▶ **WORK REQUIRED**
The data below holds a line containing "- layer 2's" and a line containing "- the backward"; please quote exactly those two lines and every line between them, and nothing else.

[Excerpts from a dataset]
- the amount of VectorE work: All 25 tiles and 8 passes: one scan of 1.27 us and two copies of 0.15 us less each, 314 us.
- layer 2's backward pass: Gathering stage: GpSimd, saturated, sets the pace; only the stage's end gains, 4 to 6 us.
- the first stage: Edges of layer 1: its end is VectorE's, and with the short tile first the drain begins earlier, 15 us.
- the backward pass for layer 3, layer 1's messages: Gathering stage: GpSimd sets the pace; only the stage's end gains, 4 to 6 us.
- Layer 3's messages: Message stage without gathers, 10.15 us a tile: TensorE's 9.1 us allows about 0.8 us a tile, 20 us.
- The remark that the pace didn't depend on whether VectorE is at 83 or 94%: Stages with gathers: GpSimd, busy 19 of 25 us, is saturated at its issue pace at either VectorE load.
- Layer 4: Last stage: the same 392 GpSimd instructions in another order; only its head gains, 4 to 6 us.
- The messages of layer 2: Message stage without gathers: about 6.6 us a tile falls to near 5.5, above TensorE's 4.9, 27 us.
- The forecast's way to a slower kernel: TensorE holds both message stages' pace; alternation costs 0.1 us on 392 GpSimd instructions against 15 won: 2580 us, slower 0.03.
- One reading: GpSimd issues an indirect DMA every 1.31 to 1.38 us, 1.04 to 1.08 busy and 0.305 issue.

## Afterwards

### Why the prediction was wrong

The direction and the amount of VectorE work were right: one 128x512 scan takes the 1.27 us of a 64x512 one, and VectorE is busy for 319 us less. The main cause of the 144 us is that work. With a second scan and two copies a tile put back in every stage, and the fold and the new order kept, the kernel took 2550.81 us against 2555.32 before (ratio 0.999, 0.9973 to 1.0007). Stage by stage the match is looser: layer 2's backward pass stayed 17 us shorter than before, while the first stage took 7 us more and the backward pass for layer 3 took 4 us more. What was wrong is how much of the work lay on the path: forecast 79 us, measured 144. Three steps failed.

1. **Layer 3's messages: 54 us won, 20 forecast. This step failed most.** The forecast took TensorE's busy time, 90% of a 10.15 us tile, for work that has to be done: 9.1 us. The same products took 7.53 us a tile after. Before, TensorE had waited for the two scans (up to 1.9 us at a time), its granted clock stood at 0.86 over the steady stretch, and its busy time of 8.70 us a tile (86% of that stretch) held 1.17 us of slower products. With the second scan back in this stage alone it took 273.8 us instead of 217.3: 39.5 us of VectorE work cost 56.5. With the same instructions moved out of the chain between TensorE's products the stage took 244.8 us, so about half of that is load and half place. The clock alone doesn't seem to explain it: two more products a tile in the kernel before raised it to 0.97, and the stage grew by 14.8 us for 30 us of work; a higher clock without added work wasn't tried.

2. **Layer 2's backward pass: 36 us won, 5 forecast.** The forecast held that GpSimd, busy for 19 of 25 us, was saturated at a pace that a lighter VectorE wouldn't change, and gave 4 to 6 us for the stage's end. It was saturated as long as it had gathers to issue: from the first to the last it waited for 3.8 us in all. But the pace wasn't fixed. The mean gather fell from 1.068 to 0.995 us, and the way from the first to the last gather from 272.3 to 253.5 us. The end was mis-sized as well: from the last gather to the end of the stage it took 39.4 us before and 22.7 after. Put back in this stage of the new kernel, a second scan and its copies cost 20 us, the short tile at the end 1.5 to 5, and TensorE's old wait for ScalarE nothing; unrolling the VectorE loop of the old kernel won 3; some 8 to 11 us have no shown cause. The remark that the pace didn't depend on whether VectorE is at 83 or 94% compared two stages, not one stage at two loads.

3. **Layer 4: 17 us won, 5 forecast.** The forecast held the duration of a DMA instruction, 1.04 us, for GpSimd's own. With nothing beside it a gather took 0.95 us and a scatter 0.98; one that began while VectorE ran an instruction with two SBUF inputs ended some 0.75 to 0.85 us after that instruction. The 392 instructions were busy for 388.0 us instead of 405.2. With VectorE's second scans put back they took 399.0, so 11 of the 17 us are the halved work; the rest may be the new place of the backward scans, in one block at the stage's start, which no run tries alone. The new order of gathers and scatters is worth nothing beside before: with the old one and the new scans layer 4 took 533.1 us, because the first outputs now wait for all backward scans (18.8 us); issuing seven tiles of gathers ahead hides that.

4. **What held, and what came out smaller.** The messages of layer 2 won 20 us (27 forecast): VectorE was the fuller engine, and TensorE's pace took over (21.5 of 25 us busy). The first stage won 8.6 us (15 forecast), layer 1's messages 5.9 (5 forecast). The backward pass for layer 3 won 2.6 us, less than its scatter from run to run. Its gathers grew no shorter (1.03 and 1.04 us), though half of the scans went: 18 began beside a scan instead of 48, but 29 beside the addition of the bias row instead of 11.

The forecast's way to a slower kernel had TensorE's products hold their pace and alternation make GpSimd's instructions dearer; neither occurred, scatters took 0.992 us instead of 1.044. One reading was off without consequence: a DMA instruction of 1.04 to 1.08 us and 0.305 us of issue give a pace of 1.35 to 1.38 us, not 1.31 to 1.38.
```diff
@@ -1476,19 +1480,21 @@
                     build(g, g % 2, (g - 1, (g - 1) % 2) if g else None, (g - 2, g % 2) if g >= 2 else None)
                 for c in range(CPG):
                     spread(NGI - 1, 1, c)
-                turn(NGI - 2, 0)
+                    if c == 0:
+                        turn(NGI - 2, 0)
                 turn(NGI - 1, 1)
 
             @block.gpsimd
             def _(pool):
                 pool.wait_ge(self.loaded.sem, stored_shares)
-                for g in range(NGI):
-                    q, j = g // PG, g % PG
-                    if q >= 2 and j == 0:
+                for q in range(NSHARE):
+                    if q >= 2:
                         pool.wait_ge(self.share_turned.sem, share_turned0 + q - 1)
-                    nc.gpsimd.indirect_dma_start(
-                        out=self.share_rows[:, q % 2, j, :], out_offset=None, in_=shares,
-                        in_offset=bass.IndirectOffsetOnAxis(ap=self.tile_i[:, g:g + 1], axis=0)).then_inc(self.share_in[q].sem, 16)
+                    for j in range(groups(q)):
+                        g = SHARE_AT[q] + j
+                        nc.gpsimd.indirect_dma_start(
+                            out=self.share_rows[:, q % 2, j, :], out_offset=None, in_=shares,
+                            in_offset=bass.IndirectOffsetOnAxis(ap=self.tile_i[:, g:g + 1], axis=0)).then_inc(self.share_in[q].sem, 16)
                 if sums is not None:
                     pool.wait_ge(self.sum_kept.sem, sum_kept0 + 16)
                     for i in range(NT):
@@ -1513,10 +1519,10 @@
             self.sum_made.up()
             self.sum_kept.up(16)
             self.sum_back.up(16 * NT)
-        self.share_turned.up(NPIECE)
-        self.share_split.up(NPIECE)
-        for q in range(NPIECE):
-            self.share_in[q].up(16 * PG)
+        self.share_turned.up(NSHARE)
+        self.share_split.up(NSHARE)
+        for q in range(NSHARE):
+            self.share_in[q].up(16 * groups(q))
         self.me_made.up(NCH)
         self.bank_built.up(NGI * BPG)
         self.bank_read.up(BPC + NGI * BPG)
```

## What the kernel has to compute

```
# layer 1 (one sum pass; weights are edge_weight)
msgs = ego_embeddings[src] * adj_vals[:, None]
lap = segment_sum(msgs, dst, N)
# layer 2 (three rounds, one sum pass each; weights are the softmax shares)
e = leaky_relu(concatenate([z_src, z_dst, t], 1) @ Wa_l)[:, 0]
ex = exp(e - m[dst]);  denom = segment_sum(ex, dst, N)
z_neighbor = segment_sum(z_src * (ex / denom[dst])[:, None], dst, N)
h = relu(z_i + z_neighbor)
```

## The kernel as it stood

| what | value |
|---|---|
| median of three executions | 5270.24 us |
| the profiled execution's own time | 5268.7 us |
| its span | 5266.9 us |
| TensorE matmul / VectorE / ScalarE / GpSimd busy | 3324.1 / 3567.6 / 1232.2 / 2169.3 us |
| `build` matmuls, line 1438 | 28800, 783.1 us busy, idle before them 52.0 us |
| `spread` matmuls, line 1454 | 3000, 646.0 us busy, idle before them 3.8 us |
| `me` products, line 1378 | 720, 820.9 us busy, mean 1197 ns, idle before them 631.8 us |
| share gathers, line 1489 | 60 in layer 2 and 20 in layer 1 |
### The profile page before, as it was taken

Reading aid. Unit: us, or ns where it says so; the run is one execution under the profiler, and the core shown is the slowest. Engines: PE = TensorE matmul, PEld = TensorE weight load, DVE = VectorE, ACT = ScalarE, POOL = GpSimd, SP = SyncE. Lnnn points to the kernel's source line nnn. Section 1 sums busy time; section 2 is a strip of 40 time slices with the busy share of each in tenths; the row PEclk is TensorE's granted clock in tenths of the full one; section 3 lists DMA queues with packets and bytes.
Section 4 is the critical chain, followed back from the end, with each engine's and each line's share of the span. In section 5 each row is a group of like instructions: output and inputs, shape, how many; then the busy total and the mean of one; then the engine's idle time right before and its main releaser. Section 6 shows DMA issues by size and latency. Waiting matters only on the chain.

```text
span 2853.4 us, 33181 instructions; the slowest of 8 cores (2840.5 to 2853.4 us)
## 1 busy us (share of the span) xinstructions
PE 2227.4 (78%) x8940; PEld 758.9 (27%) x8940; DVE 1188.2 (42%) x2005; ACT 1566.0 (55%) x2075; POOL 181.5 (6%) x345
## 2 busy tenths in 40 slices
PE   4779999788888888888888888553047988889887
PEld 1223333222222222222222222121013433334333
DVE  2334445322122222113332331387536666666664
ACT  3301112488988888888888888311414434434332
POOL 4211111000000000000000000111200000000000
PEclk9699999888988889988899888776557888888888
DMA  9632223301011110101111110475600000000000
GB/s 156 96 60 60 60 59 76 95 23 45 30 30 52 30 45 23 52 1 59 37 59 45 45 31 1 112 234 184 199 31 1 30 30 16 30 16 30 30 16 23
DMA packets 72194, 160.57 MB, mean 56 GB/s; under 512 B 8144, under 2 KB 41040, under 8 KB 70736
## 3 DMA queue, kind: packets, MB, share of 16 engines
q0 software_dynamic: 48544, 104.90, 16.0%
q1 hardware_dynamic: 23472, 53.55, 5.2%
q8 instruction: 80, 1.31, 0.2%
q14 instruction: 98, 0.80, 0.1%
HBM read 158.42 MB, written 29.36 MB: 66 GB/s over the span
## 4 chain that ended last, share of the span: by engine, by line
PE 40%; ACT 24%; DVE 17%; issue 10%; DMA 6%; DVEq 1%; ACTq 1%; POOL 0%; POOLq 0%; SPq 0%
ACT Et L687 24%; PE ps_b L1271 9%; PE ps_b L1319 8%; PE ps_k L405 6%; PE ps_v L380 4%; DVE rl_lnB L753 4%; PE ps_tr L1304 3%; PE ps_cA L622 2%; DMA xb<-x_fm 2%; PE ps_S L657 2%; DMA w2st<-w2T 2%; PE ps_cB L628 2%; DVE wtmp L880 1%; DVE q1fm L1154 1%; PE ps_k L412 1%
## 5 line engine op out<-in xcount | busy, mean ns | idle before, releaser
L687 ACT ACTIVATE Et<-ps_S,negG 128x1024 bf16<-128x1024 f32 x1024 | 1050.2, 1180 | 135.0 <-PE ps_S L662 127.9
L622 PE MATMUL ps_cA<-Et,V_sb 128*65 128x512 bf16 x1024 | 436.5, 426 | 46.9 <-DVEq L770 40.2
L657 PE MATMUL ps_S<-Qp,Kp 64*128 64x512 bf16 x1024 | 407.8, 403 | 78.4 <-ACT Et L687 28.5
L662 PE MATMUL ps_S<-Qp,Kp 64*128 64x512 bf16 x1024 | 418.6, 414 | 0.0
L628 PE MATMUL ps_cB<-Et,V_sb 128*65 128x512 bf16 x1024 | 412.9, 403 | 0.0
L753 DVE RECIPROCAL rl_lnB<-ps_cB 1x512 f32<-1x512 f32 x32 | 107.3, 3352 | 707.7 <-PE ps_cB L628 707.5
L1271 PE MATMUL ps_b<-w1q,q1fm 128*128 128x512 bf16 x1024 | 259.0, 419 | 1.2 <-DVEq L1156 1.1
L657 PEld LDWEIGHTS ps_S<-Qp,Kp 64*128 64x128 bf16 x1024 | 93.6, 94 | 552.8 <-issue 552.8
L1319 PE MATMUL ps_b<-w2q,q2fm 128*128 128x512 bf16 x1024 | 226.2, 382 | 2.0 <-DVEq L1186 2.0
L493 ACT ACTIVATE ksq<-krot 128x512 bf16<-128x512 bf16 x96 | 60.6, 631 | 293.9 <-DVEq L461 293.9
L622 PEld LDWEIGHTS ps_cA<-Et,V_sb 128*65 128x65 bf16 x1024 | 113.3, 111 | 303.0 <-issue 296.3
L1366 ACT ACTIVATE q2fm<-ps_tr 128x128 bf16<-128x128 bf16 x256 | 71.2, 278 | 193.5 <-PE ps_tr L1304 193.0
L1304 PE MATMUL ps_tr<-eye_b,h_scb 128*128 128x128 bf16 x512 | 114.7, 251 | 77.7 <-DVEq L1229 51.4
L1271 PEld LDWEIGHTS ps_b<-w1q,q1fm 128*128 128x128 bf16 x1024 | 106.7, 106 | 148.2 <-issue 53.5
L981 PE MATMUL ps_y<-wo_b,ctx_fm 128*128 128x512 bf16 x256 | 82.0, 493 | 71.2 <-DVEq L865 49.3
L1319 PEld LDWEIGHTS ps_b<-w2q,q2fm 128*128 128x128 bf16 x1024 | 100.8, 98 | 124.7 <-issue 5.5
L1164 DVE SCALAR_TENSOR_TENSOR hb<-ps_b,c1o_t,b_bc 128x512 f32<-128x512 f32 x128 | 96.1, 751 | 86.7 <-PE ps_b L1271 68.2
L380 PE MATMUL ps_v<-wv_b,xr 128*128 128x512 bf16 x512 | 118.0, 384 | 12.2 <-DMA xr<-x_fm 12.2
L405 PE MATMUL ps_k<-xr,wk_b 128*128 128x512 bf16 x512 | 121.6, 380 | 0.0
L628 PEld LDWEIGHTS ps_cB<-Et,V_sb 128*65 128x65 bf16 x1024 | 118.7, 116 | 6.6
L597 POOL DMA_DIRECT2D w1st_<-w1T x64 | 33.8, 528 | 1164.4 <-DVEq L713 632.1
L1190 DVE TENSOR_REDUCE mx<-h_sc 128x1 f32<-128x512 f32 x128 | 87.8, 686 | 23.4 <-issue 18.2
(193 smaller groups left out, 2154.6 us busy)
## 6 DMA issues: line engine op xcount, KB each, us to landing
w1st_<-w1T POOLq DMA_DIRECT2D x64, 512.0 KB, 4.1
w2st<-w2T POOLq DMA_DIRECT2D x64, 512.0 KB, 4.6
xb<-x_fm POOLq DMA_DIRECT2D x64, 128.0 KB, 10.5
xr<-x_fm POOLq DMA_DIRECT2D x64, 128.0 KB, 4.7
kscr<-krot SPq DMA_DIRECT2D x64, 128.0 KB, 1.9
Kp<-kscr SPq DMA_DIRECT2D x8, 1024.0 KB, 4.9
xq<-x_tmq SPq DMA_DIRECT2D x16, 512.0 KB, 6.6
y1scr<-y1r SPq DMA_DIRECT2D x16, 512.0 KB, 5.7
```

▶ **TASK OUTPUT**
- layer 2's backward pass: Gathering stage: GpSimd, saturated, sets the pace; only the stage's end gains, 4 to 6 us.
- the first stage: Edges of layer 1: its end is VectorE's, and with the short tile first the drain begins earlier, 15 us.
- the backward pass for layer 3, layer 1's messages: Gathering stage: GpSimd sets the pace; only the stage's end gains, 4 to 6 us.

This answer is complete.